Matrix-Derived Overall Opinion¶
The aggregate evaluator opinion is strongly positive toward a moderate planner-graph refactor that makes the hidden planner lifecycle visible without turning every rule into a checkpointed node. The consensus favors a staged helper-first migration, a canonical loop-entry phase, a thin LLM planning node, and a node-owned post-decision policy phase. The evaluators strongly agree that routing edges must remain pure, action loopbacks should re-enter at the top of the planning loop, and tests should move toward phase-specific seams.
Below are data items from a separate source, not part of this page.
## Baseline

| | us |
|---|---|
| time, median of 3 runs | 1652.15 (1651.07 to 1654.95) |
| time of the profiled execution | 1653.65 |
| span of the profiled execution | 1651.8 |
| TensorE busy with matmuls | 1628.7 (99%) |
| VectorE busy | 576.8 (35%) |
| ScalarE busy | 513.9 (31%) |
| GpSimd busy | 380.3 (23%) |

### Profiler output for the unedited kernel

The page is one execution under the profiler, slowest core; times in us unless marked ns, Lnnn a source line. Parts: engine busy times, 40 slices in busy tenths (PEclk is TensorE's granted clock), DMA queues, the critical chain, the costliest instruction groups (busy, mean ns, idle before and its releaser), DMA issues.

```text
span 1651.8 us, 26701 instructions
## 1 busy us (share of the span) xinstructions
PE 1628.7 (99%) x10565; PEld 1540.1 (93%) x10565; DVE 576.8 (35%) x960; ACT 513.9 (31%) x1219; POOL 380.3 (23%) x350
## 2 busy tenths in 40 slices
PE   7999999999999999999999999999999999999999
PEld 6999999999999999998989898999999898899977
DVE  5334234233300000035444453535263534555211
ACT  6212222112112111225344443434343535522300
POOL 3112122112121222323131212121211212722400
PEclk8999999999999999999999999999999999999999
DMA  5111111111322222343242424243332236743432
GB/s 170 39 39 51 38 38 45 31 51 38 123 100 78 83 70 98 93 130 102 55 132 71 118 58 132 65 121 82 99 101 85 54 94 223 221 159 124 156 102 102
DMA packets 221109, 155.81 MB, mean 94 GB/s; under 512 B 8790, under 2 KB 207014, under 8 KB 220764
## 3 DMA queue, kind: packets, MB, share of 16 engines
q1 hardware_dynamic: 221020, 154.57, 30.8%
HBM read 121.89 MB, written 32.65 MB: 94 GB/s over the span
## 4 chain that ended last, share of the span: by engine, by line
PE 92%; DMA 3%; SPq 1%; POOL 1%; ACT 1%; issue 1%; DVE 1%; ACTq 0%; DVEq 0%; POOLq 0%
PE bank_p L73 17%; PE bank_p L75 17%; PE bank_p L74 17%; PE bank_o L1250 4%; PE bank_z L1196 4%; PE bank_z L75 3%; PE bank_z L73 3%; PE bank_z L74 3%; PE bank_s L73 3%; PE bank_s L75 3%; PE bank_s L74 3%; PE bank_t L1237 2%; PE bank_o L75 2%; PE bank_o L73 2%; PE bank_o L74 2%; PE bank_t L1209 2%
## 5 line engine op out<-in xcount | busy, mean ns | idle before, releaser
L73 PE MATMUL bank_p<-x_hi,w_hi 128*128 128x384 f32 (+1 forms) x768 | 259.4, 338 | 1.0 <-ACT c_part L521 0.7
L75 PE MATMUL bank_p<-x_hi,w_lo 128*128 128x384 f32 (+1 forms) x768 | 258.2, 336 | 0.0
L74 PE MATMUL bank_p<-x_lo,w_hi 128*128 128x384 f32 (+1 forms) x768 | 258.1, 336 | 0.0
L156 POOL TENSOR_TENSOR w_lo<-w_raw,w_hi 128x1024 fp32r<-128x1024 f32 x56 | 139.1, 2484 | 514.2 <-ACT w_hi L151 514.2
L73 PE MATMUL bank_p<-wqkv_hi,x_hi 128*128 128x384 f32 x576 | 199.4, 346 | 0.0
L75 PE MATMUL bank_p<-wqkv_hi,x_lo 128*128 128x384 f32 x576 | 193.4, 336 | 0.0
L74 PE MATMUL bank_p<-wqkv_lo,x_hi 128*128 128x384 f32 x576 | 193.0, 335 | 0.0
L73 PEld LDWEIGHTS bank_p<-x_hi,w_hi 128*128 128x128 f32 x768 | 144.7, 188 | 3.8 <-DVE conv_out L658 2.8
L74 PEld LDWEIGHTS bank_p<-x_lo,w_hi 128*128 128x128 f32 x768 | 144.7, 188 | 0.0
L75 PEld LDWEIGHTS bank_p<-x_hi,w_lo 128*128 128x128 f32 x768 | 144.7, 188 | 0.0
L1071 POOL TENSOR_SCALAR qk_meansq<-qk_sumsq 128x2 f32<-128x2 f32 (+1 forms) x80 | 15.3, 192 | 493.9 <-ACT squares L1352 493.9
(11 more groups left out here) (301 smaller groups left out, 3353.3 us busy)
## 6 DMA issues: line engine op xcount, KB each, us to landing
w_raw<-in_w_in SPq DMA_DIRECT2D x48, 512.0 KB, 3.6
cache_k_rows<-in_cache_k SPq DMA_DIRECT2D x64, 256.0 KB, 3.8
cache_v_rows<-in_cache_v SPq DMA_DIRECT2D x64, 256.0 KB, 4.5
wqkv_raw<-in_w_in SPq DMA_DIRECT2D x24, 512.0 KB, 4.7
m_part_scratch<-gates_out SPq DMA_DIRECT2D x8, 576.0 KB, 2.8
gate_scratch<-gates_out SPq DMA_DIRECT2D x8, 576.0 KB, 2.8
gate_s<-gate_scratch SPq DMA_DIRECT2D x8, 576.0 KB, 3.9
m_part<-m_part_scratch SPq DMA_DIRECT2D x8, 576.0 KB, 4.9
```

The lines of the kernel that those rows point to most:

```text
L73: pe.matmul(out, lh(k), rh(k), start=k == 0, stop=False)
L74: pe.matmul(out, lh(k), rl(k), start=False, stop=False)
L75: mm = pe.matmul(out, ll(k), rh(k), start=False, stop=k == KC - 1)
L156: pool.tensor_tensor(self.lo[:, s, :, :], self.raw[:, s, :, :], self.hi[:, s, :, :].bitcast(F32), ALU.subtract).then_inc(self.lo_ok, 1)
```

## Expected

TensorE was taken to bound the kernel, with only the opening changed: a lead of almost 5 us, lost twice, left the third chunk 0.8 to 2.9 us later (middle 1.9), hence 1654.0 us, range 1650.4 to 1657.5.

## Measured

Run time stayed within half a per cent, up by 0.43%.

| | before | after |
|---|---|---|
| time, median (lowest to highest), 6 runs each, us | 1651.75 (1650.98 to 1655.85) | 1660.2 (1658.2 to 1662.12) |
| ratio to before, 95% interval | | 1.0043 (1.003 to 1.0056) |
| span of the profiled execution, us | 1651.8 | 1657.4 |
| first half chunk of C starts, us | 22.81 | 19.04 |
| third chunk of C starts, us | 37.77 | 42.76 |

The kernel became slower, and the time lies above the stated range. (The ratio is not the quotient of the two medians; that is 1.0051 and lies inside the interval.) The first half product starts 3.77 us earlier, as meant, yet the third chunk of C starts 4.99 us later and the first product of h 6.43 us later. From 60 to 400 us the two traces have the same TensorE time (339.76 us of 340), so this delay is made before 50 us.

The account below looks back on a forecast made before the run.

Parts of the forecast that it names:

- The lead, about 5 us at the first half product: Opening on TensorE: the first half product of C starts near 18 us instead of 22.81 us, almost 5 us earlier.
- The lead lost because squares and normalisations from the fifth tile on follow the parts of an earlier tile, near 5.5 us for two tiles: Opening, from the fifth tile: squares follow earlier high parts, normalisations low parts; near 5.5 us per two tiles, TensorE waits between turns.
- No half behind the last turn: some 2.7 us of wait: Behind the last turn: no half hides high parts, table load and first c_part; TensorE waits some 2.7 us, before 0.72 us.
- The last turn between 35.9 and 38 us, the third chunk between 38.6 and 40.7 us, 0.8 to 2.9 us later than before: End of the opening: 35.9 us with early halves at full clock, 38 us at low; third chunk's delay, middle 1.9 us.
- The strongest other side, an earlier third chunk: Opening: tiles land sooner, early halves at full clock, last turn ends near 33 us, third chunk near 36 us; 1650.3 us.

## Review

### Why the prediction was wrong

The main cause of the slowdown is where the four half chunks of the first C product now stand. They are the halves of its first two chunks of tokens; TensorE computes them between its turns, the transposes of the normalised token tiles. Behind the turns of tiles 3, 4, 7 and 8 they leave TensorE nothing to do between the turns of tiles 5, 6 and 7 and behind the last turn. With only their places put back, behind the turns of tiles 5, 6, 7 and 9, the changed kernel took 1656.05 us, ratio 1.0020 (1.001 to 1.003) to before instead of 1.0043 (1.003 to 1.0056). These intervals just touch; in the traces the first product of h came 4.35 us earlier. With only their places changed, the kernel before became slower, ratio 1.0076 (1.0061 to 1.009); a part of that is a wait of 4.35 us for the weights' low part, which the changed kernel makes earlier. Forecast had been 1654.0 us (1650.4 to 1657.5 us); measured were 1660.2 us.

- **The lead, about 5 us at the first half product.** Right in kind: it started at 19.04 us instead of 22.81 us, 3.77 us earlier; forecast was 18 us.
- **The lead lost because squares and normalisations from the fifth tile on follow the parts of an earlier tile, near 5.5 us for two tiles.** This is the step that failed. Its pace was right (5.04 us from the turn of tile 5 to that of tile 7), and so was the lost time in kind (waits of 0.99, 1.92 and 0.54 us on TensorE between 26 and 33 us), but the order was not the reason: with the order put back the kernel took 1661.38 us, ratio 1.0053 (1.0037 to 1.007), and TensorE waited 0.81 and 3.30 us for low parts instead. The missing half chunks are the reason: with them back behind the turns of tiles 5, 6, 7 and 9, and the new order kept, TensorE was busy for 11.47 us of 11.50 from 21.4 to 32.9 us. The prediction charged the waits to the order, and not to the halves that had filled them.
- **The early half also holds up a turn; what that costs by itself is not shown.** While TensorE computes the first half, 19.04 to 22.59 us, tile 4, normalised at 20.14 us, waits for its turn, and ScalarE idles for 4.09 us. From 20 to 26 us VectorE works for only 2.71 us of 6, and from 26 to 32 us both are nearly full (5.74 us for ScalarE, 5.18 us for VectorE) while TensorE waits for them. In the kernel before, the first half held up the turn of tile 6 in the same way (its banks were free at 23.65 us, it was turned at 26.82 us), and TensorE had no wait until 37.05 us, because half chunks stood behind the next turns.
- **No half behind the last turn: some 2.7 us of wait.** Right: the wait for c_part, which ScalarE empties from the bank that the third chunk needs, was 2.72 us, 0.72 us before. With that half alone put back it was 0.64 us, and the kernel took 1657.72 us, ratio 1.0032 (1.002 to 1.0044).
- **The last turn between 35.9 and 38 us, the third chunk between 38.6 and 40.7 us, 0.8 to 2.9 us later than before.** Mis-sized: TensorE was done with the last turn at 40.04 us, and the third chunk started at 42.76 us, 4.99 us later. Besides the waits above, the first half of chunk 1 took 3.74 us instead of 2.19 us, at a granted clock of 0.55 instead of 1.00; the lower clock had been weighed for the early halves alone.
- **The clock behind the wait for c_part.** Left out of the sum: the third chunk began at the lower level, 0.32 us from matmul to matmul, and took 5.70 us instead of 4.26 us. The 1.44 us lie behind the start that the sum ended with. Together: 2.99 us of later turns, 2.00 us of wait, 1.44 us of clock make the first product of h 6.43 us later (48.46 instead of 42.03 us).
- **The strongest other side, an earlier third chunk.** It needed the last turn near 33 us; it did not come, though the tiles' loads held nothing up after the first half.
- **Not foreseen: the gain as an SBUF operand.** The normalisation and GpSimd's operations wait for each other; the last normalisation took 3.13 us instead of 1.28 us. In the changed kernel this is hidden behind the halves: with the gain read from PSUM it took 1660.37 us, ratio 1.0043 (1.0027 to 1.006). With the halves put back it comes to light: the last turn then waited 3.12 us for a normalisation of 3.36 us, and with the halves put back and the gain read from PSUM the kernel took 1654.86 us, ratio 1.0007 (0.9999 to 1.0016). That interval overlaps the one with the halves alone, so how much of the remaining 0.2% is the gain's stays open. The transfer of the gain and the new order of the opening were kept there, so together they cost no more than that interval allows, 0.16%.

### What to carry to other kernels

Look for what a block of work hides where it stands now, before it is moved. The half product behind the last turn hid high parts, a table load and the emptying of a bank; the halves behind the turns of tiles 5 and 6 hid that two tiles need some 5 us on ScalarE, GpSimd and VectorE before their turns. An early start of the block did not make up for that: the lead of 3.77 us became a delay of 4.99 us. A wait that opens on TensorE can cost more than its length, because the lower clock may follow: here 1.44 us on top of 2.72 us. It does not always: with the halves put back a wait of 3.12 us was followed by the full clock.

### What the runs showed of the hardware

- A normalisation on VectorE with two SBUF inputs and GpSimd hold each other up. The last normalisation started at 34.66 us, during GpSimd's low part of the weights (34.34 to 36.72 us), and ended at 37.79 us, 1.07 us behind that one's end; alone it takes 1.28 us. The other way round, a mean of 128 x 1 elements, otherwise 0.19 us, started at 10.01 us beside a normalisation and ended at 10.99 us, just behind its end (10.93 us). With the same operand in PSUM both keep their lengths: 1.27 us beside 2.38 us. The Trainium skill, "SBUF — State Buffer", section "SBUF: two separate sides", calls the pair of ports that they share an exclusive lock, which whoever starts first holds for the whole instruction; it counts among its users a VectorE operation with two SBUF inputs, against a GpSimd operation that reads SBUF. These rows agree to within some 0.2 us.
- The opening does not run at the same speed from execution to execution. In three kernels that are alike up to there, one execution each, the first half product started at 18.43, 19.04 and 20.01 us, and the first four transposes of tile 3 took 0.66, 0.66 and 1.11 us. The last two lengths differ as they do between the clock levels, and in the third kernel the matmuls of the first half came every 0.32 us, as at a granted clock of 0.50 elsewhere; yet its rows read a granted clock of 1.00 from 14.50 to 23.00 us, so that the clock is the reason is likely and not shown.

The aggregate is also strongly negative toward both extremes: a 10+ node policy lattice with excessive checkpoint writes and a minimal 2-3 node split that leaves most deterministic policy hidden in a renamed god node. The consensus synthesis points toward a GPT-5.4-like or DeepSeek-like moderate pipeline, with GPT-5.5-style state and failure-provenance caution where explicitly supported by the evaluator reports.
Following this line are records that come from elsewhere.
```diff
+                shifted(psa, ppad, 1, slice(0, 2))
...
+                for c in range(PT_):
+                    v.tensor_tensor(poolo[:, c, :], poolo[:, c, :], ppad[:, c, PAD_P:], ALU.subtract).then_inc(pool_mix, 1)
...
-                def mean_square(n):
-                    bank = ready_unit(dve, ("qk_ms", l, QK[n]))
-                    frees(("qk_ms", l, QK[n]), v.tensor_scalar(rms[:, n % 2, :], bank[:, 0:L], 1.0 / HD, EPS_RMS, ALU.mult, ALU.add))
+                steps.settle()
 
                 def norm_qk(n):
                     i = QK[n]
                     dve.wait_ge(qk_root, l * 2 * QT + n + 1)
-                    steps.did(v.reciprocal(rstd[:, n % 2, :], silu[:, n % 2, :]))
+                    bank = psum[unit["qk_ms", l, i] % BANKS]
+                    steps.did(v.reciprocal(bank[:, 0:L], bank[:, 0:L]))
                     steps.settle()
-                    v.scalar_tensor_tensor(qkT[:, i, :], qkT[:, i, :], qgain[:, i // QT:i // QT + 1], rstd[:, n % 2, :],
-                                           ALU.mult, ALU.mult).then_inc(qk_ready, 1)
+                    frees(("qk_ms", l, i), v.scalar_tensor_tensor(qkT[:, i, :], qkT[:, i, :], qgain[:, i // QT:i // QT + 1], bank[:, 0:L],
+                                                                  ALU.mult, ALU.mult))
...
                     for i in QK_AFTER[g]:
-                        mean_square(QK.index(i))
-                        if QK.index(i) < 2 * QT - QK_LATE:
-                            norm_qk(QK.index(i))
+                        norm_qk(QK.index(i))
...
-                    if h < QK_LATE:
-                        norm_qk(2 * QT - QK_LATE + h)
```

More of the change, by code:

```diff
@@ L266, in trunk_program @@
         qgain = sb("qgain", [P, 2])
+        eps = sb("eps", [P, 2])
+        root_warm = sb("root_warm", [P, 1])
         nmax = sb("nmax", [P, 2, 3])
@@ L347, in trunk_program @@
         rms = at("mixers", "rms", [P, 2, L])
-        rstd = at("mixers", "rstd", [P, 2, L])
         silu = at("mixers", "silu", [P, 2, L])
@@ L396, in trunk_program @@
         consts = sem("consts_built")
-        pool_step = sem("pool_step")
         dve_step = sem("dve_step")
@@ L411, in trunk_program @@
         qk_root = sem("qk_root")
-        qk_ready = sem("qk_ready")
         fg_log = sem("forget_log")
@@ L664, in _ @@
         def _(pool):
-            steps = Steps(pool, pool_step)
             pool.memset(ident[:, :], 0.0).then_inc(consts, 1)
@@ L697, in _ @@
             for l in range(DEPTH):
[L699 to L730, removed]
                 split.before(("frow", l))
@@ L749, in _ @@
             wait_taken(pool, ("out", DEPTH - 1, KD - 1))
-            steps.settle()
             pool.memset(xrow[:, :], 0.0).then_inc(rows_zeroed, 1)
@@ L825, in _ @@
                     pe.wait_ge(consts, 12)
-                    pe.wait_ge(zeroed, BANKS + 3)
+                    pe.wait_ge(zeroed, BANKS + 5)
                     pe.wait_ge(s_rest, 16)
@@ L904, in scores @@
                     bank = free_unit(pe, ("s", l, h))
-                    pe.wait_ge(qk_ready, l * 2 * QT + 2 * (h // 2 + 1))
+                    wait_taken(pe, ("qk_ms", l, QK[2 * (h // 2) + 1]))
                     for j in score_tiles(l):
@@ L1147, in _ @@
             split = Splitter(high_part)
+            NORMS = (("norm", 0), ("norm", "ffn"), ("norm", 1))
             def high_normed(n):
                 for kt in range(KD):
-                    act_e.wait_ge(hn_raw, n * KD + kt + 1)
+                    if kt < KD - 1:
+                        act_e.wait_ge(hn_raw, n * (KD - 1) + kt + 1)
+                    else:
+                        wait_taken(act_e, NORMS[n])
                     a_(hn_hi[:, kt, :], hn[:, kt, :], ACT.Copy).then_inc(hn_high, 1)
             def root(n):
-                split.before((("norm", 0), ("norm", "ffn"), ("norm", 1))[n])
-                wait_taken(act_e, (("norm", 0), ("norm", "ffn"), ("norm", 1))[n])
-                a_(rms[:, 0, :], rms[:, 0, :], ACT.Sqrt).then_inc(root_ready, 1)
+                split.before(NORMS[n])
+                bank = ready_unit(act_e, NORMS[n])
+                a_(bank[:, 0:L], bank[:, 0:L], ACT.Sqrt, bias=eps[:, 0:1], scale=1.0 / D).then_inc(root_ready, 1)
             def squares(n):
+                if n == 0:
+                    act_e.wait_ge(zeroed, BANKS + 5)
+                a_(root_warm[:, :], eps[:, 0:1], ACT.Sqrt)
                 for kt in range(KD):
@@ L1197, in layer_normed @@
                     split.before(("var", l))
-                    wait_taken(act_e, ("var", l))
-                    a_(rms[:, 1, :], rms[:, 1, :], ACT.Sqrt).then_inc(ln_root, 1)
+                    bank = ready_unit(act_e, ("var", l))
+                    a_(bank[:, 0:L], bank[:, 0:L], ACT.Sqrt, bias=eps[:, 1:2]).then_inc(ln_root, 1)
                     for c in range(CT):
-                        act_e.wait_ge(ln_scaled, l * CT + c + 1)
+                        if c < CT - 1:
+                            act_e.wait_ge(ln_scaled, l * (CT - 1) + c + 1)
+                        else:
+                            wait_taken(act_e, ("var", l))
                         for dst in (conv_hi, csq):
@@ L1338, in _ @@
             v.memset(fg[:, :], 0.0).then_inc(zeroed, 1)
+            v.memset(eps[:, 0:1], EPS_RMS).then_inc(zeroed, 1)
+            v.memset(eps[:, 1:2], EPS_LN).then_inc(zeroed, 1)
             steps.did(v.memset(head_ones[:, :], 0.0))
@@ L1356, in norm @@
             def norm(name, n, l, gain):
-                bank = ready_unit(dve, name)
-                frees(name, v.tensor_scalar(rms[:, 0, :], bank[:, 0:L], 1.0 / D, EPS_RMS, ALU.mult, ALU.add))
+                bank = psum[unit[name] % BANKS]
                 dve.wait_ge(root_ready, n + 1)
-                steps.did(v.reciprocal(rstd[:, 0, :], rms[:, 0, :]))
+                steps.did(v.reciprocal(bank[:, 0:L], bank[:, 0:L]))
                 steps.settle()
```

The unresolved consensus tensions are visible in the high-variance aspects. Recipe caching in planner state is the most disputed claim: some evaluators treat it as useful deduplication, while others warn that FieldAcquisition-like objects may be unsafe for checkpoint serialization. Single-interrupt handling is also mixed because some reports value explicit region/currency graph nodes, while others prefer preserving the existing ask_user / observe_user path. Finish validation has weak aggregate support because it is a sharp but sparsely mentioned idea. LLM-failure provenance is positively supported but not universal.
The nearest existing opinion is mimo-2.5-pro-range.md, and the medoid is also mimo-2.5-pro-range.md. This means it is the most central existing evaluator report under the selected aspect-space representation and equal weights.